Au-delà de sa longévité, la carrière de ce journaliste originaire de Chicoutimi se démarque par son côté humain. Les chroniqueurs sportifs qui ont ému leurs lecteurs à plusieurs reprises ne courent pas les rues. Raymond ne croit pas qu’il était destiné à cette voie, mais il a été frappé par deux immenses drames qui ont changé sa vie à jamais.
En juin 1973, moins de 48 heures avant son mariage, il a appris le décès de ses parents dans un accident d’automobile alors que ceux-ci faisaient le trajet de Chicoutimi vers Montréal pour assister à la cérémonie.
Seulement six ans plus tard, son jeune frère Pierre a perdu la vie en s’endormant au volant.

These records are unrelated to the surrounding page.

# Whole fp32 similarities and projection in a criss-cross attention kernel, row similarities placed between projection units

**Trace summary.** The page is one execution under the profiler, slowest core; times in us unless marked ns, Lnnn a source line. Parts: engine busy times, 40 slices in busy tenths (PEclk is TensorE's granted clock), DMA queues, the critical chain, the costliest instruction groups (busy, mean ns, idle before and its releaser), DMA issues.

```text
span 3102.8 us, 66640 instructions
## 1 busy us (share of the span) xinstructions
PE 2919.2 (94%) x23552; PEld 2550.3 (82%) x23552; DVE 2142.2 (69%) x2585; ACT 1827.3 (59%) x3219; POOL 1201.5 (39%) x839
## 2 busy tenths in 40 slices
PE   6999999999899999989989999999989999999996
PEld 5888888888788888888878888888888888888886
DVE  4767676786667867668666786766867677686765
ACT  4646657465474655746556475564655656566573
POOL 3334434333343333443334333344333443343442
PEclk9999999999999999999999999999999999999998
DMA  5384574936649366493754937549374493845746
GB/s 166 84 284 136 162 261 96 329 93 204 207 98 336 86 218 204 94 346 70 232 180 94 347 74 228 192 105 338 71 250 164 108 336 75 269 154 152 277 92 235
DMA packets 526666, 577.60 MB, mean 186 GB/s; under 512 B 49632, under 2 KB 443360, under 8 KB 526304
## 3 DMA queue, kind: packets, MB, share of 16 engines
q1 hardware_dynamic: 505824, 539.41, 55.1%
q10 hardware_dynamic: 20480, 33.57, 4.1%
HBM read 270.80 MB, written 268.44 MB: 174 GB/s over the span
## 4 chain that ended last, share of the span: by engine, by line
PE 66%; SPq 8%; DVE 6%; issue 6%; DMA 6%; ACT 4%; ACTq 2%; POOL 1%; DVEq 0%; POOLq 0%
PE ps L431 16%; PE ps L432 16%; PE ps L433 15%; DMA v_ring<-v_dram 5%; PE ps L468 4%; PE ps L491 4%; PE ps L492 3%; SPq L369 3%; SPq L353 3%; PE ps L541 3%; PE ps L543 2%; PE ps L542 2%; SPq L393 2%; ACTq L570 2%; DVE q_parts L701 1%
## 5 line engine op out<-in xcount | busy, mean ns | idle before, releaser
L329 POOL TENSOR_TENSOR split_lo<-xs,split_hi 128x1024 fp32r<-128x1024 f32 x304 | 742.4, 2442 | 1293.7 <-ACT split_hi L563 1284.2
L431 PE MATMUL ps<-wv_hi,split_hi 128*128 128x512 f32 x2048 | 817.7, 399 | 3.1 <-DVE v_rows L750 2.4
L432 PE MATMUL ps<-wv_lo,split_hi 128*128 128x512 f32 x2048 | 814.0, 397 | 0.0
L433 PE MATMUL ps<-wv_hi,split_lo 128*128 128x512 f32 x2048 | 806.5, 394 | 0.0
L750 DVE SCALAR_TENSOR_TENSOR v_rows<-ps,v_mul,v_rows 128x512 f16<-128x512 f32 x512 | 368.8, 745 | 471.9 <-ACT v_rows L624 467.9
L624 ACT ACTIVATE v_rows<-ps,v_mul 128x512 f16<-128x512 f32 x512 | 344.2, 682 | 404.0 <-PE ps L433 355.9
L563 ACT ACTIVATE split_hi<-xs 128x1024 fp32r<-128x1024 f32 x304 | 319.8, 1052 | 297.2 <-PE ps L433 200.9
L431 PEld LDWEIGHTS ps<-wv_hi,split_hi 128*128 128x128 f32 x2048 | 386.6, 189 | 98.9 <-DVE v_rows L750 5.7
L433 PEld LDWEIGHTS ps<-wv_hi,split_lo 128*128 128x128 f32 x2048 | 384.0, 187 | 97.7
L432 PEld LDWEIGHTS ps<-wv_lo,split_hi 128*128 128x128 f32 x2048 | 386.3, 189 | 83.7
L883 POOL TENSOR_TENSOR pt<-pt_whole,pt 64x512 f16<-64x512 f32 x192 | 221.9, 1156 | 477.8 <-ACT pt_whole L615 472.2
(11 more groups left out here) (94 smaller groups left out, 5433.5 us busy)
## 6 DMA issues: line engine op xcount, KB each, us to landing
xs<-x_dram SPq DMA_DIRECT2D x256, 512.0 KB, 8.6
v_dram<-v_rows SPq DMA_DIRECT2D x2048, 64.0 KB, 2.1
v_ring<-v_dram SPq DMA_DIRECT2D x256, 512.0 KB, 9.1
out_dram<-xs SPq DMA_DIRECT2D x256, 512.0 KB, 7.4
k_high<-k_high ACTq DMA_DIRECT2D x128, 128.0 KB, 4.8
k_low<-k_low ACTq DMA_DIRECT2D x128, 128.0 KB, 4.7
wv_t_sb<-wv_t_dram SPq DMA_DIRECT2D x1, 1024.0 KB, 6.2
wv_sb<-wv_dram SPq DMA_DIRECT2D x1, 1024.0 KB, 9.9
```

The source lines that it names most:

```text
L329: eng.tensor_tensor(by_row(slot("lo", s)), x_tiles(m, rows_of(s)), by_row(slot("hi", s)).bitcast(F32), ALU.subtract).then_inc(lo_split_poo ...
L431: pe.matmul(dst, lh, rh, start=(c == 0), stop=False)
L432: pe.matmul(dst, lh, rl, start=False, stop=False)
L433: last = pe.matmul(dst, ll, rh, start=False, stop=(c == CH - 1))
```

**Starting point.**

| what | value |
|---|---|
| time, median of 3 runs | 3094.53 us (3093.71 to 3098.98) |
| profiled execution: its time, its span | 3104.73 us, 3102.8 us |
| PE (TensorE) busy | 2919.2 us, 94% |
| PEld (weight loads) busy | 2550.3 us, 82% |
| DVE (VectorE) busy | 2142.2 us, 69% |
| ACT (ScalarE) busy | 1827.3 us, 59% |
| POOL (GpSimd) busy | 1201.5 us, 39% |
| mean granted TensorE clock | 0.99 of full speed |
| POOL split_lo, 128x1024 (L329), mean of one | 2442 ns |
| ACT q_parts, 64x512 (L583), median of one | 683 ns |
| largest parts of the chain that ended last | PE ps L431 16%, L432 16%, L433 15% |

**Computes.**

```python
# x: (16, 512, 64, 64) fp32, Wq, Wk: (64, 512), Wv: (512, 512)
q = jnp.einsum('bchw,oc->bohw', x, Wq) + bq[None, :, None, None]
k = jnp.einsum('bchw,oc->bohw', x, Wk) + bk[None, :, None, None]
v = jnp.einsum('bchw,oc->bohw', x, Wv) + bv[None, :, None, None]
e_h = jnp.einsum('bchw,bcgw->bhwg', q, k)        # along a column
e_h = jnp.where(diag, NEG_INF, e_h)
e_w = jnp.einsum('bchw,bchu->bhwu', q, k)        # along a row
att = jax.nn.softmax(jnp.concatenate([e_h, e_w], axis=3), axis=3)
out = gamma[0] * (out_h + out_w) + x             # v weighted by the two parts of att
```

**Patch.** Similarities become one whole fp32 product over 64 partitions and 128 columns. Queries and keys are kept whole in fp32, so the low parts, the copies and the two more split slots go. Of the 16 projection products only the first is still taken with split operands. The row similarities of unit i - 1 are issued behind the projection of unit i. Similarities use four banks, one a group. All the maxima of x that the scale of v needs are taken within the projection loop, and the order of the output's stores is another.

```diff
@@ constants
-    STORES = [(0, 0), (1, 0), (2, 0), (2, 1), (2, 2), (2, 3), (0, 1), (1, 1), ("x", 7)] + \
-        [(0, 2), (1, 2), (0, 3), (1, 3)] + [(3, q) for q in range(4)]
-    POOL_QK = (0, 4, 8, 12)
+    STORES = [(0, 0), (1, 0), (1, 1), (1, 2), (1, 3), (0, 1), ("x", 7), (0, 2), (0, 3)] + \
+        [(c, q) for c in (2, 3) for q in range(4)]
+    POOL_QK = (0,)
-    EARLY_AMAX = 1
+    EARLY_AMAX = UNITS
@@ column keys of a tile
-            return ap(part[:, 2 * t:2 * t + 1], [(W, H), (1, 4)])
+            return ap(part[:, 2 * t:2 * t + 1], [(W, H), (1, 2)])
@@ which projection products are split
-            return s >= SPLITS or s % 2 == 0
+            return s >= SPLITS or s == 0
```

Il venait de quitter une soirée de réjouissances organisée pour souligner la promotion de Bertrand à titre de directeur des sports au Journal de Montréal.
Ces incidents lui ont permis de mieux transmettre sa sensibilité dans ses écrits. Comme il l’écrit si bien dans son livre, c’était « cher payé pour que j’en arrive là ».
Dans le cadre d’une entrevue avec le RDS.ca, Raymond a expliqué l’impact de ces deux accidents tragiques sur son parcours.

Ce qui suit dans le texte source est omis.